Verwaltungsgericht Düsseldorf Urteil, 15. Apr. 2014 - 2 K 3926/13
Gericht
Tenor
- 1.
Die Klage wird abgewiesen.
- 2.
Die Kosten des Verfahrens werden dem Kläger auferlegt.
- 3.
Das Urteil wird für vorläufig vollstreckbar ohne Sicherheitsleistung erklärt. Der Kläger darf die Vollstreckung durch Sicherheitsleistung in Höhe von 110 Prozent des auf Grund des Urteils vollstreckbaren Betrages abwenden, wenn nicht der Beklagte vor der Vollstreckung Sicherheit in Höhe von 110 Prozent des jeweils zu vollstreckenden Betrages leistet.
1
Tatbestand:
2Der Kläger stand im Polizeivollzugsdienst des beklagten Landes und war beim Landrat des Kreises O. tätig.

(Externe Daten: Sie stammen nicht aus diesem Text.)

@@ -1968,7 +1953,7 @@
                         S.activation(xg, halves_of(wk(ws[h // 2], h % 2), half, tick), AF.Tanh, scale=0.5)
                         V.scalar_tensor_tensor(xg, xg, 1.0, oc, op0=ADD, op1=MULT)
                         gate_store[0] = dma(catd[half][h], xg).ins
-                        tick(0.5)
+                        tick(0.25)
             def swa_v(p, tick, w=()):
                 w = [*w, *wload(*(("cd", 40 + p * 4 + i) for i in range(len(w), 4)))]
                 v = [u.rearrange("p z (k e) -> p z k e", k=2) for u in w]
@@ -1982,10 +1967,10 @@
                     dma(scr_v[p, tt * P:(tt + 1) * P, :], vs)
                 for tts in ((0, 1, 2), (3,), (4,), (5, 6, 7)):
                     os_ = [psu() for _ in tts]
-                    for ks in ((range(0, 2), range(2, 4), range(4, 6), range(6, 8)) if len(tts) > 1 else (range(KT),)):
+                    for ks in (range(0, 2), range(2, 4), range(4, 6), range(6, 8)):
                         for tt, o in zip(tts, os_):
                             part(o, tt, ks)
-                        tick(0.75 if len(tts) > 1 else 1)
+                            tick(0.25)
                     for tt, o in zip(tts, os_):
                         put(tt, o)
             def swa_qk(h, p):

3Im Jahr 2007 nahm der Kläger 40 Urlaubstage in Anspruch, bevor er am 08.10.2007 dienstunfähig wurde. In den folgenden Jahren konnte er wegen ununterbrochener Krankheit keinen Urlaub mehr nehmen. Mit Ablauf des 31.07.2011 wurde er in den Ruhestand versetzt.

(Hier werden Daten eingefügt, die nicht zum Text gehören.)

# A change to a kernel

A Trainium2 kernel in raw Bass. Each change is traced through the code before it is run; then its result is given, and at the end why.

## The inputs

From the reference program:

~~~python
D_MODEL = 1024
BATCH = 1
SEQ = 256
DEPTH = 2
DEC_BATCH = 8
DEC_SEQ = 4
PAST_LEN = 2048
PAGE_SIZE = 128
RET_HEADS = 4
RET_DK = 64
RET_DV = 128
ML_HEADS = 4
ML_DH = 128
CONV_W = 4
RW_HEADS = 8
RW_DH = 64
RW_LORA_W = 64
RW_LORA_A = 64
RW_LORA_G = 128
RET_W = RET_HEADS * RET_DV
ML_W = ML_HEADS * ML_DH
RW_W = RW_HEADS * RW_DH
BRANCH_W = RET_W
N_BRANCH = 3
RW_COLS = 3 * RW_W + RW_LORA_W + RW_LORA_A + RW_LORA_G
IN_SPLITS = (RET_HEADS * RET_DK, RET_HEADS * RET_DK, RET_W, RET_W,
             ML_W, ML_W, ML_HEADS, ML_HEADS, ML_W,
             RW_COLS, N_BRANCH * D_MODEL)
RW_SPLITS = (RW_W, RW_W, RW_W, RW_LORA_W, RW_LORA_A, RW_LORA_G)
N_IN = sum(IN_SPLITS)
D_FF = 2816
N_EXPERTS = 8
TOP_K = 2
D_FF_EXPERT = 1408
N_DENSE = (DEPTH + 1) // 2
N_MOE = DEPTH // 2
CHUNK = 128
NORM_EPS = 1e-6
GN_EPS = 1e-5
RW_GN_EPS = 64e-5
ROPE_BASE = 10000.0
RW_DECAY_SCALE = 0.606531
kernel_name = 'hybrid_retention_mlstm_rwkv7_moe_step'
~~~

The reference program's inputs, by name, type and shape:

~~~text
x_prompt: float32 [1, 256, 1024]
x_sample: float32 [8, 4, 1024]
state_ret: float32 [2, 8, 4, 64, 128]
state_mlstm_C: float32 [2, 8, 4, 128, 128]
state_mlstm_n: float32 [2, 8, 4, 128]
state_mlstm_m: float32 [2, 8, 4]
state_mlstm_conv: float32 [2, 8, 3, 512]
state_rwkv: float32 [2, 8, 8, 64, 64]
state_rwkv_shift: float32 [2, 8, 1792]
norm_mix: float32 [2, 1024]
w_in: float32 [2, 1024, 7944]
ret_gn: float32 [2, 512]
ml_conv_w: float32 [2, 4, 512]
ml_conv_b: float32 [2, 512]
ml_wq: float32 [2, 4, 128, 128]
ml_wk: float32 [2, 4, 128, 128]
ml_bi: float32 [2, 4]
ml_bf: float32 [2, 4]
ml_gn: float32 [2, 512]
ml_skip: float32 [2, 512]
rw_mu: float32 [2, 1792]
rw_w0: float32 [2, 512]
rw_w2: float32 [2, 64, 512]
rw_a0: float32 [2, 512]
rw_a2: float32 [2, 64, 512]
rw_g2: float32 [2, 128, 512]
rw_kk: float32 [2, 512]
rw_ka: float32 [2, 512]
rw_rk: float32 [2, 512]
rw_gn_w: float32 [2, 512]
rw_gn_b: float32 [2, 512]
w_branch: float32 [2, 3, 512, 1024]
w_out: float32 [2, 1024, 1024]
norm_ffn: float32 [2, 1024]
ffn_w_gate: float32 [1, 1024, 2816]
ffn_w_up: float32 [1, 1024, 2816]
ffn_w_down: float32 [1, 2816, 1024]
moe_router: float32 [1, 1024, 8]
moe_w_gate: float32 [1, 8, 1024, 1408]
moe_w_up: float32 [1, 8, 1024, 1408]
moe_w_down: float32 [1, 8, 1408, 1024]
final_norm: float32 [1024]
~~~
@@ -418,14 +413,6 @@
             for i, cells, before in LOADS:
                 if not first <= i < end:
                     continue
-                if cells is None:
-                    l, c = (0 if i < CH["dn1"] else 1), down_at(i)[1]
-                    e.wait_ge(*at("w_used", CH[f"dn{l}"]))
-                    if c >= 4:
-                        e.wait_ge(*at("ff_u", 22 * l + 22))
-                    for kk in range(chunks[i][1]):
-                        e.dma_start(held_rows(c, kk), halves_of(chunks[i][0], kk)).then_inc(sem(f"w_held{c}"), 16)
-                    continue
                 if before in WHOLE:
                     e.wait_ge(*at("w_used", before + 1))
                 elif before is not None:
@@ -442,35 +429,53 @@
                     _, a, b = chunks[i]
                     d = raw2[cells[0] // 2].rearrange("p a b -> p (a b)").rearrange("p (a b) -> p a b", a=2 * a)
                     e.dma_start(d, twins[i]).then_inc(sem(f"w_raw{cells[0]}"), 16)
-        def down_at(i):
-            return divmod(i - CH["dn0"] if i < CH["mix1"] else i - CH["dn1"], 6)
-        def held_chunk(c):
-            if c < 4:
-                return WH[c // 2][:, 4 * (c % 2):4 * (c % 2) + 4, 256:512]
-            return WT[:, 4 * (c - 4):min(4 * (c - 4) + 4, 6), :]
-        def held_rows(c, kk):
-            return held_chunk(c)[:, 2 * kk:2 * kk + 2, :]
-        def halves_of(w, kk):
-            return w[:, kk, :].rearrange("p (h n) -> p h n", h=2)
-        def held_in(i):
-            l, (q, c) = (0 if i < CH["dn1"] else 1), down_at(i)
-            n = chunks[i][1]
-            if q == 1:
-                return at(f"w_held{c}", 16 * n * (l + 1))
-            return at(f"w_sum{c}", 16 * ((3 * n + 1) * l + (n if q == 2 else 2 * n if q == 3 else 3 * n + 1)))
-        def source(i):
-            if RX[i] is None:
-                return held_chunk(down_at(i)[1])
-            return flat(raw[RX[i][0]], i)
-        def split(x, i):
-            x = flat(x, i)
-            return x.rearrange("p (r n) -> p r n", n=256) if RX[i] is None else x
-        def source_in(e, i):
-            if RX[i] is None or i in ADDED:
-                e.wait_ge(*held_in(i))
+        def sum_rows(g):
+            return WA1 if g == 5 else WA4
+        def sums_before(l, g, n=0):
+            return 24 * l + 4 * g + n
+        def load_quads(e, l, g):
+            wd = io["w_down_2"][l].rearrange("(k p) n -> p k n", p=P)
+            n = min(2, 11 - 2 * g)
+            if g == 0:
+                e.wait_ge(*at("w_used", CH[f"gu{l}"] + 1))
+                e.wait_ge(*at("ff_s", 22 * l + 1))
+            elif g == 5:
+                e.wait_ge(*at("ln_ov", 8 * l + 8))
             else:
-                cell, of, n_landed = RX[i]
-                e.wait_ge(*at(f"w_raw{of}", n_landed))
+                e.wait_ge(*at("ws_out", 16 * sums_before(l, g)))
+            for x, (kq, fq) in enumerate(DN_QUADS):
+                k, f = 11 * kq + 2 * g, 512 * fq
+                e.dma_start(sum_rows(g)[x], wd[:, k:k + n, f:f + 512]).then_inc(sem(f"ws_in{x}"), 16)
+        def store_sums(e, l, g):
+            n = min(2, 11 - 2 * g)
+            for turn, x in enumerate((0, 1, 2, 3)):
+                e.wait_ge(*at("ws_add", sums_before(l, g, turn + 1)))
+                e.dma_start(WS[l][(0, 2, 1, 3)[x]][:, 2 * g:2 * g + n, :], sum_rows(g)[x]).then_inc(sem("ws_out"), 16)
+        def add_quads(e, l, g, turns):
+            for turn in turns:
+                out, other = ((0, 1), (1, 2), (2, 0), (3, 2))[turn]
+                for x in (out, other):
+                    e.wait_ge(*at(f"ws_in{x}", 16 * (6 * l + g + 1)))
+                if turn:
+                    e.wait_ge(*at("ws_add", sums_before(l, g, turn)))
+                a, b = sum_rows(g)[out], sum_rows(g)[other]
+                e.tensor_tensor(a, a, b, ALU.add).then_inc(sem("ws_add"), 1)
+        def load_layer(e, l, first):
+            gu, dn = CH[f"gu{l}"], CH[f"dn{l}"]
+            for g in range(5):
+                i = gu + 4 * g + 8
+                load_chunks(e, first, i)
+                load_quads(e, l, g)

4Unter dem 05.09.2012 beantragte der Kläger beim Beklagten die Abgeltung seines Erholungsurlaubsanspruchs.
5Mit Bescheid vom 21.03.2013 gewährte der Landrat des Kreises O. dem Kläger die Abgeltung von 20 Urlaubstagen für das Jahr 2010 und von 11,66 Urlaubstagen für das Jahr 2011. Hingegen sei der Mindesturlaub für die Jahre 2008 und 2009 am 30.06.2010 bzw. am 30.06.2011 verfallen.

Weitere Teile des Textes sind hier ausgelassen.